[Entries taken from a collection]
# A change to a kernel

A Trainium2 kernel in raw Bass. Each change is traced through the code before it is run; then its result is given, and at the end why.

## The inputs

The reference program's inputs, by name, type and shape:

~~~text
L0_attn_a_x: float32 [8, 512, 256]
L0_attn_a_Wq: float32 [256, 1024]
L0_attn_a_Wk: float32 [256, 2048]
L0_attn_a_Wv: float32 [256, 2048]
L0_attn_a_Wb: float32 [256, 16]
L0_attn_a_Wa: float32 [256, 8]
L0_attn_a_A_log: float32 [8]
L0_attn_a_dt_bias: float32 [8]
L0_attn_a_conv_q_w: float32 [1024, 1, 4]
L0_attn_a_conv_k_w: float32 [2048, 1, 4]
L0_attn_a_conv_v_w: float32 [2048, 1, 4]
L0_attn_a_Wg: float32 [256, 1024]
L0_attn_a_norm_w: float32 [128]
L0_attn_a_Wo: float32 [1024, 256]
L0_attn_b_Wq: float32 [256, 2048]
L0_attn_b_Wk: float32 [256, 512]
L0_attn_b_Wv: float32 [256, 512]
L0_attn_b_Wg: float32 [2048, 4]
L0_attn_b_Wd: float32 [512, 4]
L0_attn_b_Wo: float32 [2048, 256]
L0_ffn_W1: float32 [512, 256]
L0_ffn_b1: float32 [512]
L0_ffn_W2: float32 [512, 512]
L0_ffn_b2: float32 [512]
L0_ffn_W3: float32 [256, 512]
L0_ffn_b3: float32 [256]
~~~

Exercise instructions: Show a copy of each line from the data that includes the word "inputs".

Response below:
## The inputs
The reference program's inputs, by name, type and shape:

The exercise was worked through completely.